Diğer yandan, Billion Dollar Boy ajansının araştırması, markaların yaklaşımını da gözler önüne seriyor. bin pazarlama yöneticisinin yüzde 77’si, önümüzdeki 12 ay içinde insan üretimi içeriklerden yapay zeka destekli içeriklere bütçe kaydırmayı planlıyor.
Efsane 4: “Kaliteli AI içeriği üretmek çok kolay”
Yapay zeka sayesinde içerik üretimi demokratikleşti, ancak bu kaliteli içerik üretmenin kolaylaştığı anlamına gelmiyor. AI içerik üreticisi ve film yapımcısı Omar Karim, bu konuda dikkat çekici bir noktaya değiniyor: “Bir yapay zekayı yaratıcı sınırlarına taşımak sabır ister.
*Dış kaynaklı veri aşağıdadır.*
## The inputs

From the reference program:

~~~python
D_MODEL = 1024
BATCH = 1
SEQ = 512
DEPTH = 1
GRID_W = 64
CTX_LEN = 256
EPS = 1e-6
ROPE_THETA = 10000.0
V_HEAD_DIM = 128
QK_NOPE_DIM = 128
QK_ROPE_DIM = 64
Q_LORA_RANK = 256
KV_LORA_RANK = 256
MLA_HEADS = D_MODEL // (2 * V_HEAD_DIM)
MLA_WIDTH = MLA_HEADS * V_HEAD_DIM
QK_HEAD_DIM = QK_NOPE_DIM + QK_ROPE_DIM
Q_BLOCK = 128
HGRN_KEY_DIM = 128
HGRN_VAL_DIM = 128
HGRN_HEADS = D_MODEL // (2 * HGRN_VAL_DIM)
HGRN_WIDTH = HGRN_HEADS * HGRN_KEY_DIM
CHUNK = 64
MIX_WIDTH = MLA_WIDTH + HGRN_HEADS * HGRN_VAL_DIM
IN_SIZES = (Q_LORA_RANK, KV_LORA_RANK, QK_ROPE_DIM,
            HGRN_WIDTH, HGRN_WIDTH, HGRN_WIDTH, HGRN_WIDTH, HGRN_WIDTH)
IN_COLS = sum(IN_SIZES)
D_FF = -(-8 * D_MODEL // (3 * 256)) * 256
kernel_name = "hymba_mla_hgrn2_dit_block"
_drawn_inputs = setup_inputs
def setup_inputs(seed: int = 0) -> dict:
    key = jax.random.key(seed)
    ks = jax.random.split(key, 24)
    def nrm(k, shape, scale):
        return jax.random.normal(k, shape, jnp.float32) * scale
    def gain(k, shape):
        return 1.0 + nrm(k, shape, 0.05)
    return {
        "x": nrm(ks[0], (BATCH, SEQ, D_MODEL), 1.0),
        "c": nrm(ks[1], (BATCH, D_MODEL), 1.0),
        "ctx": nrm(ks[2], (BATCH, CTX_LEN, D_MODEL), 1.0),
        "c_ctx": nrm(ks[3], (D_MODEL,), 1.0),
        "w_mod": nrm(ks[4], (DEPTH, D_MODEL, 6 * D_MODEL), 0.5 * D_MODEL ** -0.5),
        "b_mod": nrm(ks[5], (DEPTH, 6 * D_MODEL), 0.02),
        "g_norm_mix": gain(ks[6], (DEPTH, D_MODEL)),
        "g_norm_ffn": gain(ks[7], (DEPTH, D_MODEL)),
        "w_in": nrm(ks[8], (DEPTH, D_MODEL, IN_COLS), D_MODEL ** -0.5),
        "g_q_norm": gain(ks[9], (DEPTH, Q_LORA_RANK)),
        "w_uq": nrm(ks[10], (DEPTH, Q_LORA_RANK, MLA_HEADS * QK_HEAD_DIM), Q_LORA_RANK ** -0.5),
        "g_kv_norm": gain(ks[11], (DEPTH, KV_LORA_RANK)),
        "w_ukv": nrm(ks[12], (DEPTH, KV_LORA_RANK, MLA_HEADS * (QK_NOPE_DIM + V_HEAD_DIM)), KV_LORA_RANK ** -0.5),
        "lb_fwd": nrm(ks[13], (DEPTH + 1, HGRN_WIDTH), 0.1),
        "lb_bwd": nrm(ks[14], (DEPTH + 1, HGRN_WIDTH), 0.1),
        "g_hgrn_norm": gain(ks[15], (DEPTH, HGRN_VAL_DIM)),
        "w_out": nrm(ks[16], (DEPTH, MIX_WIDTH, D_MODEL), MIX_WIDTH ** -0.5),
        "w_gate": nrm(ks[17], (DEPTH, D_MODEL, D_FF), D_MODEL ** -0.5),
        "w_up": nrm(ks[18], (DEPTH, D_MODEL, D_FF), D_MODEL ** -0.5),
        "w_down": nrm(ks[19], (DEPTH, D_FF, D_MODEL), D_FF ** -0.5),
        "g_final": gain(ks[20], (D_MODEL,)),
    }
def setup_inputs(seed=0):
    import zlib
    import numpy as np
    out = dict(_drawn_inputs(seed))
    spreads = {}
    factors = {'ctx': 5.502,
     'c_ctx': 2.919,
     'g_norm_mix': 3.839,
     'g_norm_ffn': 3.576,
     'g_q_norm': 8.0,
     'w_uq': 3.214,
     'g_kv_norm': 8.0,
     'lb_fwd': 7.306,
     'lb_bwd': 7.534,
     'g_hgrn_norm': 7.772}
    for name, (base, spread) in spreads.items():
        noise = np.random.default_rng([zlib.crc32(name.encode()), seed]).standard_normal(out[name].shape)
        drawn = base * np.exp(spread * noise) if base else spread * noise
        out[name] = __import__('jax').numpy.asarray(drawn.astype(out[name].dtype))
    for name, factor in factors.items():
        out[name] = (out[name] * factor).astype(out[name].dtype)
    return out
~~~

Bazı klipleri mükemmelleştirmek günler sürebiliyor. Bu aslında yeni bir sanat formu.”
Karim’e göre, temel fark “AI kullanan” ile “AI ile sanat yapan” arasında yatıyor. Gerçek kalite hâlâ editoryal sezgi, bağlam, doğrulama ve özgünlük gerektiriyor.
Teknik SEO uzmanı Jamie Indigo ise bu farkı şöyle özetliyor: “Eskiden spam siteleri sadece zaman kaybettirirdi. Şimdi ise yanlış bilgiye, manipülasyona ve toplu yanılsamalara zemin hazırlıyor. Artık mesele yalnızca ‘tıklanmak’ değil.”
Efsane 5: “İçerik üreticileri risklerin farkında”
Sora 2, Ekim ayında piyasaya sürüldükten sonra, ajanslar ve hukukçular “sorumlu yapay zeka kullanımı” üzerine atölyeler düzenlemeye başladı. Katılımcılar, birçok içerik üreticisinin kısa vadeli kazanç uğruna haklarından feragat ettiğini vurguluyor.
Veriler, yapay zekanın yaratıcıların yüzde 87’sinin üretim hızını artırdığını, ancak tüketicilerin yalnızca yüzde 44’ünün bu içeriklerin gerçekten değer kattığını düşündüğünü gösteriyor.
Check My Ads’ten Iesha White, Sora 2 videolarına yerleştirilen filigranların kolayca kaldırılabildiğini ve bunun telif ihlallerini artırdığını belirtiyor. Bu durum, özellikle “görünürlük sözleşmeleri” kapsamında çalışan influencer’lar için ciddi bir hukuki risk oluşturuyor.
AI slop, aslında tek başına bir teknoloji sorunu değil; esas sorun, onu nasıl kullandığımızda ortaya çıkıyor. Yapay zeka, bilinçli ve yaratıcı şekilde kullanıldığında üretkenliği ve yaratıcılığı güçlendiriyor. Ancak düşünülmeden uygulandığında, dijital ekosistemde çöp ve kirliliği artırıyor.
Gerçek fark, üreticinin niyetinde gizli: Biz “AI kullanan” mı olacağız, yoksa “AI ile yaratan” mı?